Richter syndrome (RS) represents the clinico-pathologic transformation of chronic lymphocytic leukaemia (CLL) to an aggressive lymphoma, most commonly diffuse large B-cell lymphoma (DLBCL). The clinical definition of RS is heterogeneous, and encompasses at least two biologically different conditions: (i) CLL transformation to a clonally related DLBCL, that accounts for the majority of cases; (ii) development of a DLBCL unrelated to the CLL clone. In clonally related RS, the pathogenetic link between the CLL and the DLBCL phases is substantiated by the acquisition of novel molecular lesions at the time of clinico-pathologic transformation. RS is not a rare event in the natural history of CLL, since the cumulative incidence of RS at 10 years exceeds 10%. Prompt recognition of RS is known to be clinically useful, and may be favoured by close monitoring of CLL patients harbouring clinical and/or biological risk factors of RS development.
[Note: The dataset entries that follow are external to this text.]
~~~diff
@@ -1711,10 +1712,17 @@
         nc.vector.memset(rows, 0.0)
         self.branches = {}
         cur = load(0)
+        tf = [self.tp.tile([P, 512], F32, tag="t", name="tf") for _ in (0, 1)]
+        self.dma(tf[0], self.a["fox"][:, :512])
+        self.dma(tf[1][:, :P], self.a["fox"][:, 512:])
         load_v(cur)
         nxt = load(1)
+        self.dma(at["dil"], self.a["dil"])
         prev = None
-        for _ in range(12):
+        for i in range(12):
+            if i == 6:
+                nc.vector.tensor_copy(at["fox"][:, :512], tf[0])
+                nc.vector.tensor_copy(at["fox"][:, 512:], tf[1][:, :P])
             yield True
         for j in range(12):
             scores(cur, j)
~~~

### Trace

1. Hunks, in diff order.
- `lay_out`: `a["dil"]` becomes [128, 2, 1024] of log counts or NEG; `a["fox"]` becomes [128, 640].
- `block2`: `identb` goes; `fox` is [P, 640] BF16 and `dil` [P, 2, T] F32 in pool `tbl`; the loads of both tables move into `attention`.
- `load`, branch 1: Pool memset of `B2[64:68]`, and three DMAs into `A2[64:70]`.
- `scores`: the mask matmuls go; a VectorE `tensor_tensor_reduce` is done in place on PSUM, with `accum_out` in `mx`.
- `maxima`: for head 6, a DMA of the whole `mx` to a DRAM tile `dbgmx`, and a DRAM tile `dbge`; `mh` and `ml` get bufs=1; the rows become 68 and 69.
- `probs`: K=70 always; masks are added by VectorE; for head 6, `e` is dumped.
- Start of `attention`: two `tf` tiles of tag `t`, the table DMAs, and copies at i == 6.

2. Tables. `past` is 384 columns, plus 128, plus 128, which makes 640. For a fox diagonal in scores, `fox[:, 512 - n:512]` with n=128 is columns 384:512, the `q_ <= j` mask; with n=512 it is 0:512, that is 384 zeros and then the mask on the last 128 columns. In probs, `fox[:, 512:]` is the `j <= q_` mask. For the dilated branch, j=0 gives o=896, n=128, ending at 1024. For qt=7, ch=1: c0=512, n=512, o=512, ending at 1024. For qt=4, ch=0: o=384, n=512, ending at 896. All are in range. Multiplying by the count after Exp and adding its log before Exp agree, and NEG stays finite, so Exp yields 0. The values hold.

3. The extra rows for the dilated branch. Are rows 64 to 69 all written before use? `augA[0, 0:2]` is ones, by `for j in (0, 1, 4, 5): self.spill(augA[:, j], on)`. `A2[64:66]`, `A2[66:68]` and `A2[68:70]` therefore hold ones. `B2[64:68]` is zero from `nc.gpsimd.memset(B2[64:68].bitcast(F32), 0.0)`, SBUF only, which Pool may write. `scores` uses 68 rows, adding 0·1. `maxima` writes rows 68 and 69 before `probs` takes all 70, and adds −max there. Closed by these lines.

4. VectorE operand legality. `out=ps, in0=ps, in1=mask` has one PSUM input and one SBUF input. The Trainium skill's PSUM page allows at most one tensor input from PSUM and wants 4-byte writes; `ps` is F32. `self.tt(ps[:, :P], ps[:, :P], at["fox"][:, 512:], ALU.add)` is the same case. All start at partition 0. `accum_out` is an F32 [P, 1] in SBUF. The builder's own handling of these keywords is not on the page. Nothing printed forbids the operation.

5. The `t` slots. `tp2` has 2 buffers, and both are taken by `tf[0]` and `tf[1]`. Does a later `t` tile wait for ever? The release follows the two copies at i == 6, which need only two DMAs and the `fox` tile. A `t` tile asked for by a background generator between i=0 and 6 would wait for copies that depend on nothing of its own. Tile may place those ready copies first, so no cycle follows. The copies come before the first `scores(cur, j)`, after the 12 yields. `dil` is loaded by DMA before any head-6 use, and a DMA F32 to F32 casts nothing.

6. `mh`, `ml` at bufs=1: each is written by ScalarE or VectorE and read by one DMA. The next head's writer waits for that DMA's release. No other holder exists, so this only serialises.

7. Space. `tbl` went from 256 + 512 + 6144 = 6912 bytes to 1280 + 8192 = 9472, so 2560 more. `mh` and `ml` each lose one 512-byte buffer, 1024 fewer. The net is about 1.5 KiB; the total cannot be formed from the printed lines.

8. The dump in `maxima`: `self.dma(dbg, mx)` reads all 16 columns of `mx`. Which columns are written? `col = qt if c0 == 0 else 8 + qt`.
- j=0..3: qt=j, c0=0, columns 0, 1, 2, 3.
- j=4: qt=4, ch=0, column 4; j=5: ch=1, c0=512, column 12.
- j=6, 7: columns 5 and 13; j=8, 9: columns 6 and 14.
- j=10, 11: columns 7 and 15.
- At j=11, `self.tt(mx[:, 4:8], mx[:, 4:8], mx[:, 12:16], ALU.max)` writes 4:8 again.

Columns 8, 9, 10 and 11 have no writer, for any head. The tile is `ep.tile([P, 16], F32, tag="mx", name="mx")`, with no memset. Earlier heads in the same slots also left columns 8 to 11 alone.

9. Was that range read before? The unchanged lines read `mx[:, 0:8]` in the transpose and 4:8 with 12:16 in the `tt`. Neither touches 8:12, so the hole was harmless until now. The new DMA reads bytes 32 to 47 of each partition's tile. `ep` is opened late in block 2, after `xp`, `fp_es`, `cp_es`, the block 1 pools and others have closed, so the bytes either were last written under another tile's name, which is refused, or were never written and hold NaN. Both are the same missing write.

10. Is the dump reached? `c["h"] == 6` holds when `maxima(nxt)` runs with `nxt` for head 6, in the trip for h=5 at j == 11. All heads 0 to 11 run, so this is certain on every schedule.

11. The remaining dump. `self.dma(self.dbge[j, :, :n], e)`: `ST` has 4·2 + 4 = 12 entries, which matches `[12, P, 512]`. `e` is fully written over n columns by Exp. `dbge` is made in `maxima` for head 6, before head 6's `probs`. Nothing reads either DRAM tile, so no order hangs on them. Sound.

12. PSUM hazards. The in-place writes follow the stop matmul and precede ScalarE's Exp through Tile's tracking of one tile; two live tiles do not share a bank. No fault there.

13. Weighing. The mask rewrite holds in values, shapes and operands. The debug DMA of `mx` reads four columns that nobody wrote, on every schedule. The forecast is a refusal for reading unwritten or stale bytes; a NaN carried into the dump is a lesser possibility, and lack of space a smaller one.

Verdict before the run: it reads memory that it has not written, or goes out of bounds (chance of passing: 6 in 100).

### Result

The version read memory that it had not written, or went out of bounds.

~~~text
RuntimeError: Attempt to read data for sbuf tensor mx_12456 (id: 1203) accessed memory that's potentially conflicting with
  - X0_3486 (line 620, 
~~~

Conventional risk factors that are independent predictors of RS development at the time of CLL diagnosis include: (i) expression of CD38; (ii) absence of del13q14 and (iii) lymph node size > or =3 cm. Other risk factors of RS development include CD38 genotype and usage of specific immunoglobulin variable genes. The molecular pathogenesis of RS has been elucidated to a certain extent. Acquisition of TP53 mutations and/or 17p13 deletion is a frequent molecular event in RS, as it is in other types of transformation from indolent to aggressive B-cell malignancies. Additional molecular alterations are being revealed by genome wide studies. Once that transformation has occurred, RS prognosis may be predicted by the RS score, based on performance status, LDH, platelet count, tumour size and number of prior therapies. Depending on patient's age and RS score, the therapeutic options for RS may range from conventional immunochemotherapy to allogeneic bone marrow transplantation.